O objeto, do tamanho de ‌um ônibus escolar, é o segundo estágio de um foguete Falcon 9 da SpaceX que havia lançado um módulo de pouso lunar da Firefly A erospace em direção à Lua em janeiro de 2025.

Pesando quatro toneladas, ‌o corpo do foguete deve atingir a Lua por volta das 3h35 (horário de Brasília), colidindo com a superfície a 8.690 km/h.

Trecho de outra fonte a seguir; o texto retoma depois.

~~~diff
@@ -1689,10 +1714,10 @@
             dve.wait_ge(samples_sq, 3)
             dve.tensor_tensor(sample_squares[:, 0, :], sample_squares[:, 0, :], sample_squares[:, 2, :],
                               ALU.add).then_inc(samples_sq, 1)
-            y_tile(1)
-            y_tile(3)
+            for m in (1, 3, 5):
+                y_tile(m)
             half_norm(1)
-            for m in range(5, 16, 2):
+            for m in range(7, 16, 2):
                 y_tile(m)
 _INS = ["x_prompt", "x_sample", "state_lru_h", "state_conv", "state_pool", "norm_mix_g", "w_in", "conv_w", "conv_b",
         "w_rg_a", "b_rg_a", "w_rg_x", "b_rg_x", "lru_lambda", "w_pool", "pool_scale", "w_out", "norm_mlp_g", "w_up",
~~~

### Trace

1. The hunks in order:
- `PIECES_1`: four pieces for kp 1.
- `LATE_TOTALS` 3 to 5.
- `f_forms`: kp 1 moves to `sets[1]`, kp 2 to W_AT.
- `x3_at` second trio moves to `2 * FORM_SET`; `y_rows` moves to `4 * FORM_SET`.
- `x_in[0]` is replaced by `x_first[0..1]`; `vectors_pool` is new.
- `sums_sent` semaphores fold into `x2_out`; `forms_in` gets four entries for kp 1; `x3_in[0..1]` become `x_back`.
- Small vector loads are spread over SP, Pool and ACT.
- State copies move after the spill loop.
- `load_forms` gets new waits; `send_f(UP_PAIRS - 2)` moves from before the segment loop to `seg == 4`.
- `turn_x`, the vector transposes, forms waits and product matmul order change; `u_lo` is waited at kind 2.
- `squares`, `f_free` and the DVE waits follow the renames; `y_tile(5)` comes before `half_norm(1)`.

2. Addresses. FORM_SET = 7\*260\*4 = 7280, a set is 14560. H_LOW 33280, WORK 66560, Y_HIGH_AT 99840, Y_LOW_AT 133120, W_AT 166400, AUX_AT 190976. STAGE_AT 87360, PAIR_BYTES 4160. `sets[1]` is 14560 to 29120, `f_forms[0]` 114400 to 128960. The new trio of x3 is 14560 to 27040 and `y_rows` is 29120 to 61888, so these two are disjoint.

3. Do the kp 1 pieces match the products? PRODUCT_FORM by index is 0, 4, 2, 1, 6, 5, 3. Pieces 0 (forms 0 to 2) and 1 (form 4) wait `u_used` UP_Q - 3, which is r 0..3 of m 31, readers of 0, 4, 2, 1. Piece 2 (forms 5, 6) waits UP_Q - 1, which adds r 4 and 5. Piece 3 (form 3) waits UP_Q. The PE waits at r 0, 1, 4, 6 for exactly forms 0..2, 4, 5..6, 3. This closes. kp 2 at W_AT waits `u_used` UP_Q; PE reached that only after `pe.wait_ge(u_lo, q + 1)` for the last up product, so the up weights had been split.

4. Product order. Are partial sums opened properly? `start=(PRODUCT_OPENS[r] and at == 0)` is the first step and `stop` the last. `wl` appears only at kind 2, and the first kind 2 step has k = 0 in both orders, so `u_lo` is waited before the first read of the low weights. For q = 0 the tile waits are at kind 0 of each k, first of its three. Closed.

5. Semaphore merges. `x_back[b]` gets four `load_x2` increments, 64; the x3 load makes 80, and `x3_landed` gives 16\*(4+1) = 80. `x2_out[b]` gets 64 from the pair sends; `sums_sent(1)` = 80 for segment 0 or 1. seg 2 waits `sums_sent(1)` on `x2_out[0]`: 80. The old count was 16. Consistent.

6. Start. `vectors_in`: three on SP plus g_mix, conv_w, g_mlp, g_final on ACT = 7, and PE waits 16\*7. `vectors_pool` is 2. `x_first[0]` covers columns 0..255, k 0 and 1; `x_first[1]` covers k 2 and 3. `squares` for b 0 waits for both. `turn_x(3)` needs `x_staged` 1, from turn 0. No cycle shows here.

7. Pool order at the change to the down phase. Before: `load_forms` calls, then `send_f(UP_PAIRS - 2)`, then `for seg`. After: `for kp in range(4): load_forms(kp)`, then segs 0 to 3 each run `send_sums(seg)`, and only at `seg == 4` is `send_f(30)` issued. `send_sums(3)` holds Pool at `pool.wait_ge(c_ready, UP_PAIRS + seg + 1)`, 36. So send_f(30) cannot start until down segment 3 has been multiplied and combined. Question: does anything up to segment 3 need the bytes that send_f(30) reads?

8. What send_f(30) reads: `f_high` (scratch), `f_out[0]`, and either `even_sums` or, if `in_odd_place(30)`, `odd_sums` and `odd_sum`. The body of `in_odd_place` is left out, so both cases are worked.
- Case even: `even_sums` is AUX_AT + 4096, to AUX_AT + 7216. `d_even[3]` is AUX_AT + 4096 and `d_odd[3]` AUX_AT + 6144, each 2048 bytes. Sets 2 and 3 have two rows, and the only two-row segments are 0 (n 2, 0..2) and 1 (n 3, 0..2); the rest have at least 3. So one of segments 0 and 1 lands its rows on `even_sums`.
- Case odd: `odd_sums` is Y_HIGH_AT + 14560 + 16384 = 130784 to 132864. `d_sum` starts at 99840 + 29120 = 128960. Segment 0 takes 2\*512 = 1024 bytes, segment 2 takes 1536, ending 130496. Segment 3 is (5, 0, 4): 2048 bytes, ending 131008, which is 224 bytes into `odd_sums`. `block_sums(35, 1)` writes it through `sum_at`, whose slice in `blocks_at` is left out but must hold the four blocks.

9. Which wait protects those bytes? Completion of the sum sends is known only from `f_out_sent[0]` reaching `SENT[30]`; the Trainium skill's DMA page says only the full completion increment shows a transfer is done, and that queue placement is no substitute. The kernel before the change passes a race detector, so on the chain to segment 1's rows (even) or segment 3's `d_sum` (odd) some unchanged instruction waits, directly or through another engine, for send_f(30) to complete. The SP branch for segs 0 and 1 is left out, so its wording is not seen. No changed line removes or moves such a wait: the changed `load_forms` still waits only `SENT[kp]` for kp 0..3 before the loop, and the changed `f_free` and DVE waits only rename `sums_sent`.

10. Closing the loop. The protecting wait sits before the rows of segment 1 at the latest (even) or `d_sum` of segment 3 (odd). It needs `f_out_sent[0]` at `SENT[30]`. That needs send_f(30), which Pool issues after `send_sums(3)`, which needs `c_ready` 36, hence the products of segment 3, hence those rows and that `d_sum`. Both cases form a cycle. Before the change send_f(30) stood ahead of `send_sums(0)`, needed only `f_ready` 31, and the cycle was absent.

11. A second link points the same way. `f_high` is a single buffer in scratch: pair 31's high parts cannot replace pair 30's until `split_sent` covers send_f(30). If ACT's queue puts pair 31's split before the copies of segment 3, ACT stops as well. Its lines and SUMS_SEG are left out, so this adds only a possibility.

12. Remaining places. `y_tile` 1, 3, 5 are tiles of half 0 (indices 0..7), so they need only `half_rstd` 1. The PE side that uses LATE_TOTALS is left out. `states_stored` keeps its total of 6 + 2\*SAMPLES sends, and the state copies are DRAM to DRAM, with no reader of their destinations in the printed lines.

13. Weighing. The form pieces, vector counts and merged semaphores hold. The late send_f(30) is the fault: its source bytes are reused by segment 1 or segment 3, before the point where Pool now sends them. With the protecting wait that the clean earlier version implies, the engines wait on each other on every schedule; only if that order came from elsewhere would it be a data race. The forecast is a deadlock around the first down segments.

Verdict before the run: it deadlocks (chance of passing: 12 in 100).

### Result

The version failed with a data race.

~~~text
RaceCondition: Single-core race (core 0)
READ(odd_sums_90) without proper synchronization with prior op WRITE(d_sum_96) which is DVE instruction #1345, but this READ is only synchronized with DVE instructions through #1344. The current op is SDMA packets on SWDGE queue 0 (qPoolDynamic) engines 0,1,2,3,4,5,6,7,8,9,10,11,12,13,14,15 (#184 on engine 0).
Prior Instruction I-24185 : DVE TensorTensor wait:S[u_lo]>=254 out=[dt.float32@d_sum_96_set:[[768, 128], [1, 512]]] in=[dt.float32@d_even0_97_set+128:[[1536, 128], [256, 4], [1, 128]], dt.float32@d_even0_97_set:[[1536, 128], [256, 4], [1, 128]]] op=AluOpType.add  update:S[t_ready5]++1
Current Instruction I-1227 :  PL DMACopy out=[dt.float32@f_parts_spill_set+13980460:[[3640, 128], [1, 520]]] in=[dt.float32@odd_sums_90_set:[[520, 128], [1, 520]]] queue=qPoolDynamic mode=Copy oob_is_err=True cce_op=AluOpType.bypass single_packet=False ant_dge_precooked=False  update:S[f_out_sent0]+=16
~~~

O lixo espacial levantará uma nuvem de poeira lunar que provavelmente será iluminada pela luz solar, mas difícil de ser avistada a olho nu da Terra.

O impacto não é intencional, informou a SpaceX. Espera-se que o fragmento do foguete atinja a Cratera Einstein, na borda ocidental da Lua, que costuma ser difícil ⁠de ‌ser vista da Terra.

FORÇAS CÓSMICAS EMPURRARAM O PEDAÇO EM DIREÇÃO À LUA

Esses estágios normalmente caem de volta na ⁠atmosfera terrestre e se queimam ou mergulham no oceano após impulsionar a carga útil do foguete até um ponto preciso em órbita.

Mas, como a missão do módulo de pouso lunar exigiu mais impulso do que missões mais próximas da Terra, o segundo estágio do foguete permaneceu no espaço, flutuando sem rumo entre milhares de outros pedaços de lixo espacial dos quais os satélites ativos precisam se ​manter afastados.

Foi somente no início deste ano que os astrônomos determinaram que o estágio do foguete, que havia descarregado seu combustível restante e não pode ser controlado, estava em uma trajetória orbital que ​terminava na Lua.

“O que aconteceu foi essencialmente uma combinação de atividade solar e forças gravitacionais que o colocaram em uma trajetória rumo à Lua”, disse Julianna Scheiman, diretora da SpaceX para os programas científicos da Nasa e do Dragon, aos repórteres na segunda-feira.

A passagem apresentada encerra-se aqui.